** Opening Records block **
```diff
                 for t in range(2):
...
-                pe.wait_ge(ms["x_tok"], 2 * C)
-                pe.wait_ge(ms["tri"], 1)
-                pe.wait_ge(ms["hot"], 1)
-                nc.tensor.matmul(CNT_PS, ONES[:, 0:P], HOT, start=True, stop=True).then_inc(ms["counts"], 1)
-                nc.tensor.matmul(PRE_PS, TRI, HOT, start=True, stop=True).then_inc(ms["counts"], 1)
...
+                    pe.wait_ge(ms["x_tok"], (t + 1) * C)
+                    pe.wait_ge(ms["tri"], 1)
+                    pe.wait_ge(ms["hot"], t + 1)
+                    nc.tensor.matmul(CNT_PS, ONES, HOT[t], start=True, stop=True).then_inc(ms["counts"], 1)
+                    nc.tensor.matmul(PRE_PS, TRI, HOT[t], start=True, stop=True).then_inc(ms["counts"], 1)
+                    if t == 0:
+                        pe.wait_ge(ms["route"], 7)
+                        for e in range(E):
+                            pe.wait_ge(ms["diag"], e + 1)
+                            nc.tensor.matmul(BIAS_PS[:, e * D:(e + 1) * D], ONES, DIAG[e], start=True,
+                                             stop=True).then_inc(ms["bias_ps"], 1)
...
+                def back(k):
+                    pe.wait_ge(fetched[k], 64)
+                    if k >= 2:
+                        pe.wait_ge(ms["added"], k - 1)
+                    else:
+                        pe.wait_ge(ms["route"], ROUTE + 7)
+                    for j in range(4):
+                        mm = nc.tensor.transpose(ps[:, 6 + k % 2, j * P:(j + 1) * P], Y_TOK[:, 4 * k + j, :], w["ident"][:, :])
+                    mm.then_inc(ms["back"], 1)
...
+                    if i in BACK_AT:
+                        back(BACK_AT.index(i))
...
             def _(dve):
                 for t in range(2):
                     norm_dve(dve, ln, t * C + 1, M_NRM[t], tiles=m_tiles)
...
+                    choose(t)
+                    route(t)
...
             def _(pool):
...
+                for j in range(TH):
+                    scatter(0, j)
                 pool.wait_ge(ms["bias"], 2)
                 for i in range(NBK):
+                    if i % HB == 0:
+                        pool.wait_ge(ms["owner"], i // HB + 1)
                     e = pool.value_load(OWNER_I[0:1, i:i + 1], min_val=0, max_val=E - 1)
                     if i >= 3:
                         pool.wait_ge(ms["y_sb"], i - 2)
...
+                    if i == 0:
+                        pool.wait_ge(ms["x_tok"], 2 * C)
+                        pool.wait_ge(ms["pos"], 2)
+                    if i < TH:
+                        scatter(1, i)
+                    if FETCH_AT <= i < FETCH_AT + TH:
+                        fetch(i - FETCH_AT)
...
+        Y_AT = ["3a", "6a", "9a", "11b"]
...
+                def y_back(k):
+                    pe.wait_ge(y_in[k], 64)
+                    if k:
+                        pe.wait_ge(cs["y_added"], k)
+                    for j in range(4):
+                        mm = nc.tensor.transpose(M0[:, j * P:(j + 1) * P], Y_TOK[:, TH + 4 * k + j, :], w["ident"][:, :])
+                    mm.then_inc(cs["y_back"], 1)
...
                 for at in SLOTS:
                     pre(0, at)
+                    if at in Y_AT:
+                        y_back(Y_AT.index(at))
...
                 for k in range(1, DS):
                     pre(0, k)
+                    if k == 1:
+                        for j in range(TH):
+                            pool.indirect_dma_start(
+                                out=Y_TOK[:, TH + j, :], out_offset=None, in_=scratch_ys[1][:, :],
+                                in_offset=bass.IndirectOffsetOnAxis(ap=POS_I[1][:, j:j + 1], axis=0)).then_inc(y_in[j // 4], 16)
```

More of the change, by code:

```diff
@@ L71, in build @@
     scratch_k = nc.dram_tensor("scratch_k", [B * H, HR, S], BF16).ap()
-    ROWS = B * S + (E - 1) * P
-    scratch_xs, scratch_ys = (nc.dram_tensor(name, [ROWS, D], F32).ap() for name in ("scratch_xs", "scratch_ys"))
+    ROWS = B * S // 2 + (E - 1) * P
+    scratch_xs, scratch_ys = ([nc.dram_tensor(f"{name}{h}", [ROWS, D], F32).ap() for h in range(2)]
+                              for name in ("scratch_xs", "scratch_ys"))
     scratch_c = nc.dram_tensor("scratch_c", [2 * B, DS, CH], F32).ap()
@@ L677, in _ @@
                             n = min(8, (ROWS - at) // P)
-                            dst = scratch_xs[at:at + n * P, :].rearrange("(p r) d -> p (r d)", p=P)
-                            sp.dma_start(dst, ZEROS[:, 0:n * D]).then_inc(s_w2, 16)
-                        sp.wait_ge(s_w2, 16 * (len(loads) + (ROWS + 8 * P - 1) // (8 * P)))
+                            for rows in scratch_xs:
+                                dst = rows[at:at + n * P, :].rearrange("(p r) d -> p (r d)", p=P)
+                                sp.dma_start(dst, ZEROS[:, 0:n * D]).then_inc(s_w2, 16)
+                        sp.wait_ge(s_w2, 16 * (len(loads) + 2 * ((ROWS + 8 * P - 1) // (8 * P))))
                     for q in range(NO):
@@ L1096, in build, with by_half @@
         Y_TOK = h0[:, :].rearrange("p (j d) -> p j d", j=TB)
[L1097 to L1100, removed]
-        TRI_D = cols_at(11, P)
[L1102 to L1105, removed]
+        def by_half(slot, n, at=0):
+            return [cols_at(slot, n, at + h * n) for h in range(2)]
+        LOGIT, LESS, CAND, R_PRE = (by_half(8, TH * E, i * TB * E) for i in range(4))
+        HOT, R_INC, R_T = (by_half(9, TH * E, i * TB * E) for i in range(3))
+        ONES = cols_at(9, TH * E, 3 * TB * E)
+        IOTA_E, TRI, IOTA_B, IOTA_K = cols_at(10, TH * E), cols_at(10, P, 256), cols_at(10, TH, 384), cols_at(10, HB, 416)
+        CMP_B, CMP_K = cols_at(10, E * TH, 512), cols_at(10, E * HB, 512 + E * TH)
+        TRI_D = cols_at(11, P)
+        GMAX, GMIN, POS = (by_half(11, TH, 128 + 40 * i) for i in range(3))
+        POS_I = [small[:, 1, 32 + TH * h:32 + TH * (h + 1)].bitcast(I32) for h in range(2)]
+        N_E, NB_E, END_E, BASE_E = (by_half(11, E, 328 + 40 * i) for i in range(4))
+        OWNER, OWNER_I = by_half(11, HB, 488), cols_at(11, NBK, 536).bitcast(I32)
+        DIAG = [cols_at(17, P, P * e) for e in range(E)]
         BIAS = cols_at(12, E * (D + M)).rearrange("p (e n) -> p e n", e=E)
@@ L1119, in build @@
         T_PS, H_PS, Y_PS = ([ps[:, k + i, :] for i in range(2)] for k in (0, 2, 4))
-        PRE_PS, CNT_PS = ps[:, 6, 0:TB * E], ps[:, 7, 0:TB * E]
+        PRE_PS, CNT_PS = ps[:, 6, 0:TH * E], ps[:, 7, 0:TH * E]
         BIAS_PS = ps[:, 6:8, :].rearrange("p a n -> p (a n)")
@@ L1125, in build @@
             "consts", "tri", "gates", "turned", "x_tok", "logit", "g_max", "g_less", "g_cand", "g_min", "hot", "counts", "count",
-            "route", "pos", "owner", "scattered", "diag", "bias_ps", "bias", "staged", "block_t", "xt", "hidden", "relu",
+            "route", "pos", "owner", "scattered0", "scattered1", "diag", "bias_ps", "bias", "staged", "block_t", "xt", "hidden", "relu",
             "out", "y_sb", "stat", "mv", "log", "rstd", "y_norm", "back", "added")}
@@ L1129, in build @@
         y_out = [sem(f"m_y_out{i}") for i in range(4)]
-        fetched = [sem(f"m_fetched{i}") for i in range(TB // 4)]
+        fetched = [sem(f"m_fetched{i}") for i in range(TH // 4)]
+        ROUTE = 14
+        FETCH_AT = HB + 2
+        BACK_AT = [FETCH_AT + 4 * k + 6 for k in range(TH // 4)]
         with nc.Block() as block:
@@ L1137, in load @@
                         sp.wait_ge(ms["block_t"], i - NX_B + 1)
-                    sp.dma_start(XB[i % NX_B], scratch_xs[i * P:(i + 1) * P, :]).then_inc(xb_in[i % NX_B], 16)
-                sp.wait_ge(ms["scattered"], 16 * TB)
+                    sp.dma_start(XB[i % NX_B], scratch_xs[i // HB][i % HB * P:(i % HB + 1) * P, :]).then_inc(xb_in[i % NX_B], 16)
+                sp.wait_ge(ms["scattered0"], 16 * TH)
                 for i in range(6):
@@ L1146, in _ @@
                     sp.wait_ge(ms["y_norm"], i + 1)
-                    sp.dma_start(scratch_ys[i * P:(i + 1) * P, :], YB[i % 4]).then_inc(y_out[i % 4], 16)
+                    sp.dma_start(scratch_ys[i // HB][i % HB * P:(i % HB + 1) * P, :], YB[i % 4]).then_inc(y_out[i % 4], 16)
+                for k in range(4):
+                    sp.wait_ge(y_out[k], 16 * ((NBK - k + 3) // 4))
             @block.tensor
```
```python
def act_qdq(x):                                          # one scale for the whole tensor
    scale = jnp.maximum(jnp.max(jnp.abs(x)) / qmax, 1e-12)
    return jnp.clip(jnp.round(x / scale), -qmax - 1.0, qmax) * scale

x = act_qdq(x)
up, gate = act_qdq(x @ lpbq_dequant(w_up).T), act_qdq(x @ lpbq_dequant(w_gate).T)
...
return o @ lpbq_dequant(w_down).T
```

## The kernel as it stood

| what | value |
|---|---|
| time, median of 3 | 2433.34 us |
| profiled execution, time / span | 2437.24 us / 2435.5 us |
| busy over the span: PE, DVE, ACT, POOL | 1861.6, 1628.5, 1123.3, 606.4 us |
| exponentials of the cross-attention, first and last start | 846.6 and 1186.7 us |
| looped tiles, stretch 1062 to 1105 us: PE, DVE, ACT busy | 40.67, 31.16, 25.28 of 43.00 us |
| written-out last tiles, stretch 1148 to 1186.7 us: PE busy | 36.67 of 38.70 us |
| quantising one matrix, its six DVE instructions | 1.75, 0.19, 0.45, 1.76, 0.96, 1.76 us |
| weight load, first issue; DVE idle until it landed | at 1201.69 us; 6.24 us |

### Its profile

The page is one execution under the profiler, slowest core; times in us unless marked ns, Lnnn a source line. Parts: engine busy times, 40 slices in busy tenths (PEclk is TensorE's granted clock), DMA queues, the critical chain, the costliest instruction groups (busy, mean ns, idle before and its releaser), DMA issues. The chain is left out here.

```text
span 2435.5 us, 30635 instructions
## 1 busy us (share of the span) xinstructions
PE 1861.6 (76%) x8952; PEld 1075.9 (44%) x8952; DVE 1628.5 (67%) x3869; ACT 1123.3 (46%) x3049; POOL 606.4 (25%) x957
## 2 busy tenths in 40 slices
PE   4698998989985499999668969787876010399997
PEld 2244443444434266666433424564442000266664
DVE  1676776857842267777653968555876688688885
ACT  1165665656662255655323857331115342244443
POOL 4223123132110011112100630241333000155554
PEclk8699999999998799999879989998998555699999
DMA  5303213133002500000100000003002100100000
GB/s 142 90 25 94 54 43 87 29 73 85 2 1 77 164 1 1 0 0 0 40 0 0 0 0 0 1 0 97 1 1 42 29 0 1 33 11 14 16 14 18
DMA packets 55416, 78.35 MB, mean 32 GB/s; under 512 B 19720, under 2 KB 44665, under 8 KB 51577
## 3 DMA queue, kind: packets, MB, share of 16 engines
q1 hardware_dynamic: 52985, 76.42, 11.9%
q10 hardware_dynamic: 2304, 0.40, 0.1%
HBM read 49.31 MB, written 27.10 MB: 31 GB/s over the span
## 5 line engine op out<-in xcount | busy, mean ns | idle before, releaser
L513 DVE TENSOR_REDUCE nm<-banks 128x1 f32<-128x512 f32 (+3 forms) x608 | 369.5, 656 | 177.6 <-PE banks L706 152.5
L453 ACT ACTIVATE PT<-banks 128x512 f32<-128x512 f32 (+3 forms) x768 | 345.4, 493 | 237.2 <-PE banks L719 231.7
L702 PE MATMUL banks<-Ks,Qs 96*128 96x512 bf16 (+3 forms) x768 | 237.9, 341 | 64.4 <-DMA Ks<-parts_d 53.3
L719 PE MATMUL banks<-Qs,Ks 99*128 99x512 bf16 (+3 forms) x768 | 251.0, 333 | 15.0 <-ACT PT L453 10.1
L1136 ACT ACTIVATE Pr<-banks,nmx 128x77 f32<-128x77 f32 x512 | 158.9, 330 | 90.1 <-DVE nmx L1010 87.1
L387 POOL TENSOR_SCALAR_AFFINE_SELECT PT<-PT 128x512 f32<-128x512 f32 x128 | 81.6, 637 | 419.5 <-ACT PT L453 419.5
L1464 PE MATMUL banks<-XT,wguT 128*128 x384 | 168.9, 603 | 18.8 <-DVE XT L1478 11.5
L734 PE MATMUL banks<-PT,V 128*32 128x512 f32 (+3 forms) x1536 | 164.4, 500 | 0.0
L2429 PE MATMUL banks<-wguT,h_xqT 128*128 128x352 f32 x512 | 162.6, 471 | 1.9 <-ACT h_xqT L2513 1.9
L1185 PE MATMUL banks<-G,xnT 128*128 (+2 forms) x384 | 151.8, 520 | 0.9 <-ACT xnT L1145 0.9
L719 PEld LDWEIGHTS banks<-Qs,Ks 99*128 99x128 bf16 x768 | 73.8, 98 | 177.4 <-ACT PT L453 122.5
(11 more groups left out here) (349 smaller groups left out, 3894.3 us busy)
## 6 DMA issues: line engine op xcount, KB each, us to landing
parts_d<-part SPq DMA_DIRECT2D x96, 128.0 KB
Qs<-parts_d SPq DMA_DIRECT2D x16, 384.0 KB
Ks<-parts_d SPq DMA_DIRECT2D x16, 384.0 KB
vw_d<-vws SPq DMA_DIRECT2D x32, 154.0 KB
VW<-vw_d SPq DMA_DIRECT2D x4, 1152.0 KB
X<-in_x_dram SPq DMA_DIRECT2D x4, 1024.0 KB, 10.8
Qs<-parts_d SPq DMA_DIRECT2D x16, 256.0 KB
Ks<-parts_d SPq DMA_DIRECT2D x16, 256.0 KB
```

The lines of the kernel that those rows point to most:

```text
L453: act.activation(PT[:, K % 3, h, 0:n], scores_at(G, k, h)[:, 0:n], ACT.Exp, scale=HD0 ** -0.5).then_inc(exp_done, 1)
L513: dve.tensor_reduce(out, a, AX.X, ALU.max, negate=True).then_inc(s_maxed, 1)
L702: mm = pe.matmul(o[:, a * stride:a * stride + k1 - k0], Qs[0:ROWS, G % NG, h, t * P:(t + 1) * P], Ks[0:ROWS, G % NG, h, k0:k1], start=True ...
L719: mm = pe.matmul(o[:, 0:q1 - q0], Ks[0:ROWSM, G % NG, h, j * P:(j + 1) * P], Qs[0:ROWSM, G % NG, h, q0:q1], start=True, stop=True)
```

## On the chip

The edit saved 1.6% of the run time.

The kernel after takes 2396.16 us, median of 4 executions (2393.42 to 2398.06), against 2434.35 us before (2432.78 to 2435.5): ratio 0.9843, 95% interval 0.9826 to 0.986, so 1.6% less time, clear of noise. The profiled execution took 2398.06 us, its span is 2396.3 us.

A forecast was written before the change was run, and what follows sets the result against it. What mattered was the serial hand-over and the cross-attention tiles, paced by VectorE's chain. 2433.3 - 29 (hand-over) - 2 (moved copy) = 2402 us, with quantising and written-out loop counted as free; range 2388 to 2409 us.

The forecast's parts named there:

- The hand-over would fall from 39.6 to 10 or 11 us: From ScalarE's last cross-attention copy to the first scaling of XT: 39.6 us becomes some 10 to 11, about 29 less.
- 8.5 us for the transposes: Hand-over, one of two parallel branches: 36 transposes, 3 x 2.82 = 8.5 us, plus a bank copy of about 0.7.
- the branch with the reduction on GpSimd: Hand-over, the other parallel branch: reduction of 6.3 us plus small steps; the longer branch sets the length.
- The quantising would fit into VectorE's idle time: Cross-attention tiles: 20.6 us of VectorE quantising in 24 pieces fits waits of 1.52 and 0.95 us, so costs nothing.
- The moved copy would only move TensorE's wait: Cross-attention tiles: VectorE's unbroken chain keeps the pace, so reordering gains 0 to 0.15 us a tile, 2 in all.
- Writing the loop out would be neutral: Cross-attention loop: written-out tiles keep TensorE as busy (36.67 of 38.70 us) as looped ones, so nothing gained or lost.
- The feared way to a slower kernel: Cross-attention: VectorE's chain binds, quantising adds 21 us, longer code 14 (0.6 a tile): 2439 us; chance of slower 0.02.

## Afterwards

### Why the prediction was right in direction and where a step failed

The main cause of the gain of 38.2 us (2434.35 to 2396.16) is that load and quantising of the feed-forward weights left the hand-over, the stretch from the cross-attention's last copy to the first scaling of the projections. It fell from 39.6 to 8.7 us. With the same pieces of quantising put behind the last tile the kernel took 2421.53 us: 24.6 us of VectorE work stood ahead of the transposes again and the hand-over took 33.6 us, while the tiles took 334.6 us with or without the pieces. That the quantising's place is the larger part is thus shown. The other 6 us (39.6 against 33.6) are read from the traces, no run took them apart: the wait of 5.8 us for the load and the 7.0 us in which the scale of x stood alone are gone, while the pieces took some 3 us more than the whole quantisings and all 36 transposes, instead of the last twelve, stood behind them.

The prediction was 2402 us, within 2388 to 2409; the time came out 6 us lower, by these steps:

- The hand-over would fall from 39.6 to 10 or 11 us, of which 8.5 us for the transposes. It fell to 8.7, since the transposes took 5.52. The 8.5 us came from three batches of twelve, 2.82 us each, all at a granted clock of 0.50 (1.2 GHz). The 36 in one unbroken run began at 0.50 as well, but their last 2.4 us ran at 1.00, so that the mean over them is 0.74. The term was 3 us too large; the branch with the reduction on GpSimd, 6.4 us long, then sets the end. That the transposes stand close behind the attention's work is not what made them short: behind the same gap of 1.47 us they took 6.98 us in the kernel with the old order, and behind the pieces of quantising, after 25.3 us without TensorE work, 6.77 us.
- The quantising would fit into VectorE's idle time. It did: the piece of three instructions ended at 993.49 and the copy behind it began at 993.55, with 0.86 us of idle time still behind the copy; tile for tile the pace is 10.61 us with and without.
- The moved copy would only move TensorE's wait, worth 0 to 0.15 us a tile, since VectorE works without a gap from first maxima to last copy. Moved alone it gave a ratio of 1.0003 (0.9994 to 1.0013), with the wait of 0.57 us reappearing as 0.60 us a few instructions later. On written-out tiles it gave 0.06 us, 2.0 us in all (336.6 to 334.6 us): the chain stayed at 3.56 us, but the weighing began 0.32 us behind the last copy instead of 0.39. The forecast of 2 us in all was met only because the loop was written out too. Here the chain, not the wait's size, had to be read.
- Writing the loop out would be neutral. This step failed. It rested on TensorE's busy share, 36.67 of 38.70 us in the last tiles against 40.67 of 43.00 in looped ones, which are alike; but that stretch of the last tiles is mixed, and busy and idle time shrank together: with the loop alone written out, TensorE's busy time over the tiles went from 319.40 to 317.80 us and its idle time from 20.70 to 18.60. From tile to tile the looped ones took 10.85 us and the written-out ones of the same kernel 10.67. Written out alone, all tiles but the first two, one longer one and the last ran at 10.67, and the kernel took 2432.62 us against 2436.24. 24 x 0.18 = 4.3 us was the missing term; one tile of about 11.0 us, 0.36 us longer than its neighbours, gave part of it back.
** Closing Records block **
> [Action item]
Each line above with the word "build" must be returned.

> [Answer box]
@@ L71, in build @@
@@ L1096, in build, with by_half @@
@@ L1119, in build @@
@@ L1125, in build @@
@@ L1129, in build @@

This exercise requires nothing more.